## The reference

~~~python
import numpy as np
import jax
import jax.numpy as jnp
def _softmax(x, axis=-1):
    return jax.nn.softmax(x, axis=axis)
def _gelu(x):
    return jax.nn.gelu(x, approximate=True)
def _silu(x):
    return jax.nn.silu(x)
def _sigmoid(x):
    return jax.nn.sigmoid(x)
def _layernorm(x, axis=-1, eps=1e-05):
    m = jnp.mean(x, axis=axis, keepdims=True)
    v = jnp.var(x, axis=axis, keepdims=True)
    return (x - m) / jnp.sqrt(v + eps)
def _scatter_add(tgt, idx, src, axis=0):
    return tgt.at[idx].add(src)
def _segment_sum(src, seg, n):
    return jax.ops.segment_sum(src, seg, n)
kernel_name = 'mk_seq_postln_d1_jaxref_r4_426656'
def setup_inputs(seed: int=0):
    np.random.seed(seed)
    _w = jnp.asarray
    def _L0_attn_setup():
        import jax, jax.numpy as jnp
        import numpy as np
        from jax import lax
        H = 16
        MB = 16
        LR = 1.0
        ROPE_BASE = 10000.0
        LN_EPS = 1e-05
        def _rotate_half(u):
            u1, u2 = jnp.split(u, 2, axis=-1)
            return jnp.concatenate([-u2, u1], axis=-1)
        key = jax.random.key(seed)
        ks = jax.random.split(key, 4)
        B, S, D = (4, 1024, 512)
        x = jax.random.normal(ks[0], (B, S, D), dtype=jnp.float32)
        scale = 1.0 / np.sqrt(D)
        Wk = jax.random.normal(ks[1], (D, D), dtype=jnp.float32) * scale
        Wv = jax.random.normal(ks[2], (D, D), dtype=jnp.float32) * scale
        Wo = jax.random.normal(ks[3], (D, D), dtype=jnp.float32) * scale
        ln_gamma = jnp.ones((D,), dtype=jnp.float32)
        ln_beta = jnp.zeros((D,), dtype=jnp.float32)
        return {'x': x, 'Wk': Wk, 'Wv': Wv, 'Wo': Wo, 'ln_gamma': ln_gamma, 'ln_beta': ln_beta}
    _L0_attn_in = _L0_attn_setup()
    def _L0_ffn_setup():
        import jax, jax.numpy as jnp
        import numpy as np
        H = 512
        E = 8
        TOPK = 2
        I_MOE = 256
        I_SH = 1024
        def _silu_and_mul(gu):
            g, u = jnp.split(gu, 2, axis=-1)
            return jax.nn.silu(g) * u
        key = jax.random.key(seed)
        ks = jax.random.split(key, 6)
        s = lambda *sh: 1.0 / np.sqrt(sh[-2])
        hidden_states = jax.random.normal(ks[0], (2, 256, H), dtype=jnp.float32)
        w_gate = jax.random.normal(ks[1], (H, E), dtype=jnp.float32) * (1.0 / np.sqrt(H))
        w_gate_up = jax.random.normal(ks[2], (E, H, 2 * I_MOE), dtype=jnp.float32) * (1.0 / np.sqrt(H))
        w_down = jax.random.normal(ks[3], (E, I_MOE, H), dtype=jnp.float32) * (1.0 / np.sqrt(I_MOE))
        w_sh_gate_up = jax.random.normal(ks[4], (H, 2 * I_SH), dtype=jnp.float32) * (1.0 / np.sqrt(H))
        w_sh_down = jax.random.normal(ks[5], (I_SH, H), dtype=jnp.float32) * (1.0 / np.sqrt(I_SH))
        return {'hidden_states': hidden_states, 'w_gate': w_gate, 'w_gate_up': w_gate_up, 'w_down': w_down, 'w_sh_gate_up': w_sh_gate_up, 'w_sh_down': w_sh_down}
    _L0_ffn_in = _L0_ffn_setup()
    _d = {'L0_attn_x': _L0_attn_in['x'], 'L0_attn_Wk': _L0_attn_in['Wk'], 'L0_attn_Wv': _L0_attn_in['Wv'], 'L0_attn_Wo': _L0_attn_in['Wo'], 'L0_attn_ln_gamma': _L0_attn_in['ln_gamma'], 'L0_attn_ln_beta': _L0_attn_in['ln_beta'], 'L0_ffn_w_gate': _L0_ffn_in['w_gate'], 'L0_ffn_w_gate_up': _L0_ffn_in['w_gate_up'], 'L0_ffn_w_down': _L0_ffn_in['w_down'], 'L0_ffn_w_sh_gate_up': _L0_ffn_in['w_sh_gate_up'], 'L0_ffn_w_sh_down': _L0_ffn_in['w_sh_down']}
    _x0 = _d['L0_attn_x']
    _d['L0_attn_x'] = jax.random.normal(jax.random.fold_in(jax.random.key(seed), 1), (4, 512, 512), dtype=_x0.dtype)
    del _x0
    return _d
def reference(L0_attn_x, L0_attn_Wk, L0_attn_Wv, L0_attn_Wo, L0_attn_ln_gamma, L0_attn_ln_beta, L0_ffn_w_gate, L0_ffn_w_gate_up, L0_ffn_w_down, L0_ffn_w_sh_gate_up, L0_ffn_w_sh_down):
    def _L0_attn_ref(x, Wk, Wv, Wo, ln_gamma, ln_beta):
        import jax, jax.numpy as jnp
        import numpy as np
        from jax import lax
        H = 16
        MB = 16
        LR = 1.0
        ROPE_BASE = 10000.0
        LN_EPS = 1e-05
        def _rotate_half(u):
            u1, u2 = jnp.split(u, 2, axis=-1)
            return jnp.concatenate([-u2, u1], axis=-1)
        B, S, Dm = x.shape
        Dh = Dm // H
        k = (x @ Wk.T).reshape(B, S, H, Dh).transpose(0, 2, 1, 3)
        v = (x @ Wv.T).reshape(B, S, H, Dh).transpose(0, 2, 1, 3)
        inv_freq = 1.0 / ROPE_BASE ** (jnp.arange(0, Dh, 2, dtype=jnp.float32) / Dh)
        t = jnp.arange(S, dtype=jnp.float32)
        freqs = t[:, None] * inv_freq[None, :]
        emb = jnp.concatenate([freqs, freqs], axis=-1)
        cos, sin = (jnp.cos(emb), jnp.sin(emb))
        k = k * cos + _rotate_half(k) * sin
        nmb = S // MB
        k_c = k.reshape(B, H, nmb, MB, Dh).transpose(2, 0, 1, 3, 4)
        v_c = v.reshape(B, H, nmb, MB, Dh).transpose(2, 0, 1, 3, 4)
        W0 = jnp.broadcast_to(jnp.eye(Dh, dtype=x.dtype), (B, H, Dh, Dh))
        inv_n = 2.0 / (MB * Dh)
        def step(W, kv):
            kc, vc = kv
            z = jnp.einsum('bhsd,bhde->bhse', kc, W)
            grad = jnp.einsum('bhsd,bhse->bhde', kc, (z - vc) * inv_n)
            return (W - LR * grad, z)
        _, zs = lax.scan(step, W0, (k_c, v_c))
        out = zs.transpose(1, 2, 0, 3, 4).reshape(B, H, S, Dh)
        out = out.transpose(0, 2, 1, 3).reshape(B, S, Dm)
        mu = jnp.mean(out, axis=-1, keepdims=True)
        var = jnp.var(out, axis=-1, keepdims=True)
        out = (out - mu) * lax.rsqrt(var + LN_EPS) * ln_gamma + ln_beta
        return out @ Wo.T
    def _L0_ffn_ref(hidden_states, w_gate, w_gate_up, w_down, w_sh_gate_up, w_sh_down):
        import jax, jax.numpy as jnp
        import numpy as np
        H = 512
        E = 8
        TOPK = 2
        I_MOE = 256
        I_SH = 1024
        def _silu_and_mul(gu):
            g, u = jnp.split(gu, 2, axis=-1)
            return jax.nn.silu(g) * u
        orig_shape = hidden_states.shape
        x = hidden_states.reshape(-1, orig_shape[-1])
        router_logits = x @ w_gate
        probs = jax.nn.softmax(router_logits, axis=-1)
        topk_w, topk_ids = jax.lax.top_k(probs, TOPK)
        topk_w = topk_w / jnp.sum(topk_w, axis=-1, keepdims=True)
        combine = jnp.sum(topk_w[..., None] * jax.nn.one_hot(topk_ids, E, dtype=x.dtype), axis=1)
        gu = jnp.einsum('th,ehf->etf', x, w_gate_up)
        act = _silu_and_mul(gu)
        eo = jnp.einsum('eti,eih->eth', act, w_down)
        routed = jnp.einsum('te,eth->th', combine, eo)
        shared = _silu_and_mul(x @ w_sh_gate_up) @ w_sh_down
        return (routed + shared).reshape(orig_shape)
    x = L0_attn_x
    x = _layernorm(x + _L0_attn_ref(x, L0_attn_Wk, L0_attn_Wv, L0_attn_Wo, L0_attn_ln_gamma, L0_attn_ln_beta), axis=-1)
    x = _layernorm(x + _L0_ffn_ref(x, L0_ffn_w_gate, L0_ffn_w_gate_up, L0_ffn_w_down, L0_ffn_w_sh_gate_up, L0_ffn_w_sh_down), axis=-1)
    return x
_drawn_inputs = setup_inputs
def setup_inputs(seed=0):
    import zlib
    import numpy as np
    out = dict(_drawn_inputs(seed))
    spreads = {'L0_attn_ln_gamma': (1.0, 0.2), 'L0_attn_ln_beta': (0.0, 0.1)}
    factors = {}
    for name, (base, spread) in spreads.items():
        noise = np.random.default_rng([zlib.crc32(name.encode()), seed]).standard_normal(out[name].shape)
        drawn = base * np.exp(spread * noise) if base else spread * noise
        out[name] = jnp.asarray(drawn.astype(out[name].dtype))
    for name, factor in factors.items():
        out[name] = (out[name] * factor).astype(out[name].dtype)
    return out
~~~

EXERCISE GOAL
The answer must be every line from the records above that contains the word "seed", copied in full.

EXERCISE RESULT
def setup_inputs(seed: int=0):
    np.random.seed(seed)
        key = jax.random.key(seed)
        key = jax.random.key(seed)
    _d['L0_attn_x'] = jax.random.normal(jax.random.fold_in(jax.random.key(seed), 1), (4, 512, 512), dtype=_x0.dtype)
def setup_inputs(seed=0):
    out = dict(_drawn_inputs(seed))
        noise = np.random.default_rng([zlib.crc32(name.encode()), seed]).standard_normal(out[name].shape)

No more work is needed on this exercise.